A comissão conta com representantes da Apib, do Congresso Nacional, do governo federal, dos estados e municípios e dos autores das ações (partidos políticos e associações).
O que dizem os principais atores dos processos
Os indígenas são contrários ao marco legal. Argumentam que o critério de ocupação no dia 5 de outubro de 1988 não é preciso.
Isso porque alguns povos são nômades e podem estar ligados a uma terra, mesmo não a habitando naquela data específica. Eles explicam também que a ditadura retirou muitos povos de suas terras históricas.
A bancada ruralista no Congresso, no entanto, defende o marco legal.

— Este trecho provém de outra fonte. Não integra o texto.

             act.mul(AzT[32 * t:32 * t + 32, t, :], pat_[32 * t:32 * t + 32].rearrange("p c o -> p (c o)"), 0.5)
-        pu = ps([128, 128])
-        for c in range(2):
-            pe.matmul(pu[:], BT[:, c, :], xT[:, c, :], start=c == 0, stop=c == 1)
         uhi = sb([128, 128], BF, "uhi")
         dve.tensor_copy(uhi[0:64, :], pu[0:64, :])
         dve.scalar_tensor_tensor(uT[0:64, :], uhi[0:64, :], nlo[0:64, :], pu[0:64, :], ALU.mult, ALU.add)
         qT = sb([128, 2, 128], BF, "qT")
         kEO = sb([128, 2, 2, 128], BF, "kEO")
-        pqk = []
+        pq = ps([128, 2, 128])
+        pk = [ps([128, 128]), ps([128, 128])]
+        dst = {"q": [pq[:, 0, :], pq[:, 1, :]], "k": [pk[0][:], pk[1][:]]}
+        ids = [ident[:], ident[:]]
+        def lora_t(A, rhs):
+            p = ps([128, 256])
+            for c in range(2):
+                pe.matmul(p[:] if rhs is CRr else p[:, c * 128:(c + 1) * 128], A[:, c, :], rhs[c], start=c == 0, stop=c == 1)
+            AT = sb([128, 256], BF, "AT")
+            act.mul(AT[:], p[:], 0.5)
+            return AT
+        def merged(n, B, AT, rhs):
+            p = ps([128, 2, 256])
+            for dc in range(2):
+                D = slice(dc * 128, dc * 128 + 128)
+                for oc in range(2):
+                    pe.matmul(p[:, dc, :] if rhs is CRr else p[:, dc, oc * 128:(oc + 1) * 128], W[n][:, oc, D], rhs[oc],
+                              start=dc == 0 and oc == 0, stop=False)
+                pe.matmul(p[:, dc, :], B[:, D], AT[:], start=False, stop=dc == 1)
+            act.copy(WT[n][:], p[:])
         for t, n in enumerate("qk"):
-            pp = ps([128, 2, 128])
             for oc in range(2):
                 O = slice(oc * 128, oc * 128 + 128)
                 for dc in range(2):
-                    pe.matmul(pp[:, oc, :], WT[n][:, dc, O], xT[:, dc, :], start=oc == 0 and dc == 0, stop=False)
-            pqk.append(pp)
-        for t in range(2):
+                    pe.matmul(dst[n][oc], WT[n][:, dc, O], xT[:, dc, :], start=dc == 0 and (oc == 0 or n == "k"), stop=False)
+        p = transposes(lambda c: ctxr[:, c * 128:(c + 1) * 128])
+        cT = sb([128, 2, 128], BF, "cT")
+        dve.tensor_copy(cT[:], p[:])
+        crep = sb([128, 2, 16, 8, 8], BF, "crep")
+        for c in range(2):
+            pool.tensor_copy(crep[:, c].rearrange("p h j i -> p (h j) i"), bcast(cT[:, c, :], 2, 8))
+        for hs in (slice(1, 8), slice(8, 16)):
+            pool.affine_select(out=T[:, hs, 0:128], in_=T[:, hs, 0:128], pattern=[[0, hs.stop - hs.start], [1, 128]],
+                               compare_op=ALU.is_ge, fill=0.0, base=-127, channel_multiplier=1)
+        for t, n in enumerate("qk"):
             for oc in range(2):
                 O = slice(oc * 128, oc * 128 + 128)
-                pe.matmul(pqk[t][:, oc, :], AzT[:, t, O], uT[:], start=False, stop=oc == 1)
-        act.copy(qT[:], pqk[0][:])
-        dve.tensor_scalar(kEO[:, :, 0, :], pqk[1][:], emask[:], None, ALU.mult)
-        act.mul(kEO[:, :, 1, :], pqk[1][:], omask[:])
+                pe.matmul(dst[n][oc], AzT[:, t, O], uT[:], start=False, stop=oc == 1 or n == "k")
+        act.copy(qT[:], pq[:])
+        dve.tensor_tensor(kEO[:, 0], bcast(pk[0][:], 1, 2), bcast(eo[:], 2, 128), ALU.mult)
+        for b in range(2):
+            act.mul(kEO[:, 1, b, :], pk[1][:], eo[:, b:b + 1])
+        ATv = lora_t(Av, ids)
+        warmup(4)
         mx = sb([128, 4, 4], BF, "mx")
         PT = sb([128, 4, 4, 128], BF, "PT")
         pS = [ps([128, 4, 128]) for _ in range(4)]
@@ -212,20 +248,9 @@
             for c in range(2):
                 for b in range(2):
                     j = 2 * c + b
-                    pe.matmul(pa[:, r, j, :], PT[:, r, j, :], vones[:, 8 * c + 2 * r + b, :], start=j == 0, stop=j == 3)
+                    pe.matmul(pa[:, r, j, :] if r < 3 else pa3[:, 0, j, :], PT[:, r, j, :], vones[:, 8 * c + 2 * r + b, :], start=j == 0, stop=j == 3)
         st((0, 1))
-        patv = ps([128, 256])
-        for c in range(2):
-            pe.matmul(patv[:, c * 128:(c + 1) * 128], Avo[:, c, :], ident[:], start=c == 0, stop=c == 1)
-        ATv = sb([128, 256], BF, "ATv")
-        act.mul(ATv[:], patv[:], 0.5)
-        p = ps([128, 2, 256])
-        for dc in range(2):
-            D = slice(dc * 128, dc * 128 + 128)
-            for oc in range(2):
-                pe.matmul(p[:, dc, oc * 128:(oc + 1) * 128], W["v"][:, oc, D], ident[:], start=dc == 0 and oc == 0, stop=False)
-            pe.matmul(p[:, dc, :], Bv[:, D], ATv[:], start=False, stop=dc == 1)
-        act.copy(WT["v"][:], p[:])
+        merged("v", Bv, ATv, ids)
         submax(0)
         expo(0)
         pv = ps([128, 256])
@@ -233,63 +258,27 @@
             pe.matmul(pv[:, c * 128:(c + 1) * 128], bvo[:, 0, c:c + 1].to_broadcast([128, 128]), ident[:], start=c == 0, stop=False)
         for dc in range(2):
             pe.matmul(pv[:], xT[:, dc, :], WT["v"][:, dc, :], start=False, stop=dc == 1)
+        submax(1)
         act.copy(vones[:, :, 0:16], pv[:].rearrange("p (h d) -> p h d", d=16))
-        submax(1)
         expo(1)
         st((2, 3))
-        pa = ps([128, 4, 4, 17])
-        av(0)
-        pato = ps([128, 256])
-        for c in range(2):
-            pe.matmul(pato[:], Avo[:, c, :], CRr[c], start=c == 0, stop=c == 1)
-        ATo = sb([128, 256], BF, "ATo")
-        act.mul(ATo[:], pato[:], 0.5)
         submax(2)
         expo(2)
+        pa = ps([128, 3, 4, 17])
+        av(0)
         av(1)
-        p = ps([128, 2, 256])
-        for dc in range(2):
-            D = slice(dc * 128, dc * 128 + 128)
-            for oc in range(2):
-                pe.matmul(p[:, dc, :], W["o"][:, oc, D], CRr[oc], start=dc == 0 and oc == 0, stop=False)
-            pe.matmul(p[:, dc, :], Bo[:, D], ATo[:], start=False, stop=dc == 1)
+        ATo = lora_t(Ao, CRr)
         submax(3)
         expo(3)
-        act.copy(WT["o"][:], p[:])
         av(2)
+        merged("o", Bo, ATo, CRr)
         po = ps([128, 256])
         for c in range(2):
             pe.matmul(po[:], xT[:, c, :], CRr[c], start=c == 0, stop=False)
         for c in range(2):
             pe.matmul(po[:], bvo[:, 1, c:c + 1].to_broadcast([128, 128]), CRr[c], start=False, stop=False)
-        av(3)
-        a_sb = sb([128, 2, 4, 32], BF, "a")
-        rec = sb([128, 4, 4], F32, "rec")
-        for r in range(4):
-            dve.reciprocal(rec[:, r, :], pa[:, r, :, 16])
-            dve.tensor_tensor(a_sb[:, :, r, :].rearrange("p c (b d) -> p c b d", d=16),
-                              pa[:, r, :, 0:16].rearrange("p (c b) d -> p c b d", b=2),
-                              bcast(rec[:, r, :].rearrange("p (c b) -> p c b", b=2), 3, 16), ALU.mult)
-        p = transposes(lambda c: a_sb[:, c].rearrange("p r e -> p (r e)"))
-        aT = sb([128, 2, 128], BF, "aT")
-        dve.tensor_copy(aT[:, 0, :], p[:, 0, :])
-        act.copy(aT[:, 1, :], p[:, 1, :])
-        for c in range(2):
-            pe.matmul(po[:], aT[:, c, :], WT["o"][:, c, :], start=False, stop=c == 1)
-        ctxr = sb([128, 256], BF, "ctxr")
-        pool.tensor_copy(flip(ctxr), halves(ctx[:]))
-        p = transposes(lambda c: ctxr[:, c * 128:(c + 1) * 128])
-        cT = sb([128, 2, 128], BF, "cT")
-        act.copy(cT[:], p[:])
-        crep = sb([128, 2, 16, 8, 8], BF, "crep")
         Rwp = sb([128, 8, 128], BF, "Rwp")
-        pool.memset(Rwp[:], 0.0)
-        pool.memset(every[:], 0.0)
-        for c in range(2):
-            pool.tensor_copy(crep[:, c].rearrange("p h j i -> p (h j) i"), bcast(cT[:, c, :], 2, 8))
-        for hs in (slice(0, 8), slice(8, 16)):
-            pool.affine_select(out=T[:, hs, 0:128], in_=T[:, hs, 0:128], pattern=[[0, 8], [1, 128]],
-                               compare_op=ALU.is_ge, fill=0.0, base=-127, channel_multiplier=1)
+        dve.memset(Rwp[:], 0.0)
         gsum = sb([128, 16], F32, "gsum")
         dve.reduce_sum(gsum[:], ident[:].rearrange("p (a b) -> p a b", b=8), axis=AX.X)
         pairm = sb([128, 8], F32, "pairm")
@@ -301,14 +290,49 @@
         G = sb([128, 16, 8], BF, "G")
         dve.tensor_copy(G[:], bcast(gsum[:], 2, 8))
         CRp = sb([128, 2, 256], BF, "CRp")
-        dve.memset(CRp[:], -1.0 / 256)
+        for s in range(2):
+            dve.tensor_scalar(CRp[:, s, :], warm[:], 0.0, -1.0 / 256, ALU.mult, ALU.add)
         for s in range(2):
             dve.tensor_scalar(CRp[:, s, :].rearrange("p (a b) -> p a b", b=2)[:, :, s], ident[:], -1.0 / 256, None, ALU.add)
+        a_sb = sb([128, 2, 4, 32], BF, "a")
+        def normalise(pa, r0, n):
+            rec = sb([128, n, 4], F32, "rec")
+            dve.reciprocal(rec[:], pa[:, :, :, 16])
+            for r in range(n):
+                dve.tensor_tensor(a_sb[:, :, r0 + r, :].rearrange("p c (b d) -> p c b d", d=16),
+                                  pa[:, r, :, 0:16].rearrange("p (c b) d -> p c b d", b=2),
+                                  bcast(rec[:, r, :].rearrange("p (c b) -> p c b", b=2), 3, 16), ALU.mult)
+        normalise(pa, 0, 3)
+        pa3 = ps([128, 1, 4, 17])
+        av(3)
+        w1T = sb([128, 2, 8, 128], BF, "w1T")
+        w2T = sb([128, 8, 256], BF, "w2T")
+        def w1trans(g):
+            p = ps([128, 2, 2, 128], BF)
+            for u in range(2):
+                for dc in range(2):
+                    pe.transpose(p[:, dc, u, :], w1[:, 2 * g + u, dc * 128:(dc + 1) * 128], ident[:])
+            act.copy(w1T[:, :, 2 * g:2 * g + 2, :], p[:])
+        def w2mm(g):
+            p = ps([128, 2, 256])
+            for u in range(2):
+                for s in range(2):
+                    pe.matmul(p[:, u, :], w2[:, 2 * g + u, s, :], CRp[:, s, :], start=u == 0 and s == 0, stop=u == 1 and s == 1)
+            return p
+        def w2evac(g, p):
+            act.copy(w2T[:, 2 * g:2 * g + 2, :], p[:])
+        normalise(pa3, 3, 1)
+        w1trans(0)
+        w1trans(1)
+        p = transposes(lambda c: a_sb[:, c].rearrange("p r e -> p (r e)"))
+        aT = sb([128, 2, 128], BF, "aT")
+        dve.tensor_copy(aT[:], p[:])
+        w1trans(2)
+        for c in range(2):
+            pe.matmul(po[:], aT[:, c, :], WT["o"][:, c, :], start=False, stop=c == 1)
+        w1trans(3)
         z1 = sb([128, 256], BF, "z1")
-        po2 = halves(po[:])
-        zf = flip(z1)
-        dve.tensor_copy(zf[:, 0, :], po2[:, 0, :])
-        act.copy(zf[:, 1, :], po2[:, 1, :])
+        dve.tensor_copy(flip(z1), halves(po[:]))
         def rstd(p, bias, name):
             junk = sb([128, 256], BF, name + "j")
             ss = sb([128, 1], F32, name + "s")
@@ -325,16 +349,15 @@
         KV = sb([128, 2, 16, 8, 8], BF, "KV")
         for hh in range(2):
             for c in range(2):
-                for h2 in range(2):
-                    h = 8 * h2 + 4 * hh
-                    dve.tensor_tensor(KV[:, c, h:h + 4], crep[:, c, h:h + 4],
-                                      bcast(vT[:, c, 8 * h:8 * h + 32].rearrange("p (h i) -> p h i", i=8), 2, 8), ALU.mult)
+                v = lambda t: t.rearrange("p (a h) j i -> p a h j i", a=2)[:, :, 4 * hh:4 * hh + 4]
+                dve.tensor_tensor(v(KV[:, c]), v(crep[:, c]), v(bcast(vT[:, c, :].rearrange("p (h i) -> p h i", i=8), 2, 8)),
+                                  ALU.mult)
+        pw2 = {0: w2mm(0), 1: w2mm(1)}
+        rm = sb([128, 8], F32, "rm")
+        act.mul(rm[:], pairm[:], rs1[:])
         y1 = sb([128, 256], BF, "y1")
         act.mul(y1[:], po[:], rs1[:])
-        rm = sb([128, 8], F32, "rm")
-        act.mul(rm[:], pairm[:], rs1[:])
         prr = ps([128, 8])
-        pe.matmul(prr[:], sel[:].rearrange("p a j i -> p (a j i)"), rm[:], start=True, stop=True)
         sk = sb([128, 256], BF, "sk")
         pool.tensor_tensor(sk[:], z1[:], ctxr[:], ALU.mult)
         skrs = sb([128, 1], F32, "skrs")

Os parlamentares temem que, sem esse entendimento, terras hoje em mãos do agronegócio podem ser demarcadas como territórios indígenas.
Histórico
Em setembro do ano passado, o Supremo julgou inconstitucional a tese do marco temporal. Concluiu que a demarcação das áreas dos povos tradicionais independe de ocupação da região na data da promulgação da Constituição.
Em uma reação à decisão da Corte, o Congresso Nacional aprovou uma lei fixando a ocupação da terra no momento da promulgação da Constituição como um requisito para a definição da área dos indígenas — ou seja, consolidou o marco temporal na legislação.
No fim de 2023, partidos e associações entraram com ações no Supremo. Os favoráveis à regra pediram que a o tribunal confirmasse sua validade; os contrários, que ela fosse declarada inconstitucional.
Em abril deste ano, o ministro Gilmar Mendes, relator destes pedidos, suspendeu a tramitação de todos os processos judiciais sobre o tema que tramitam nas instâncias inferiores do país.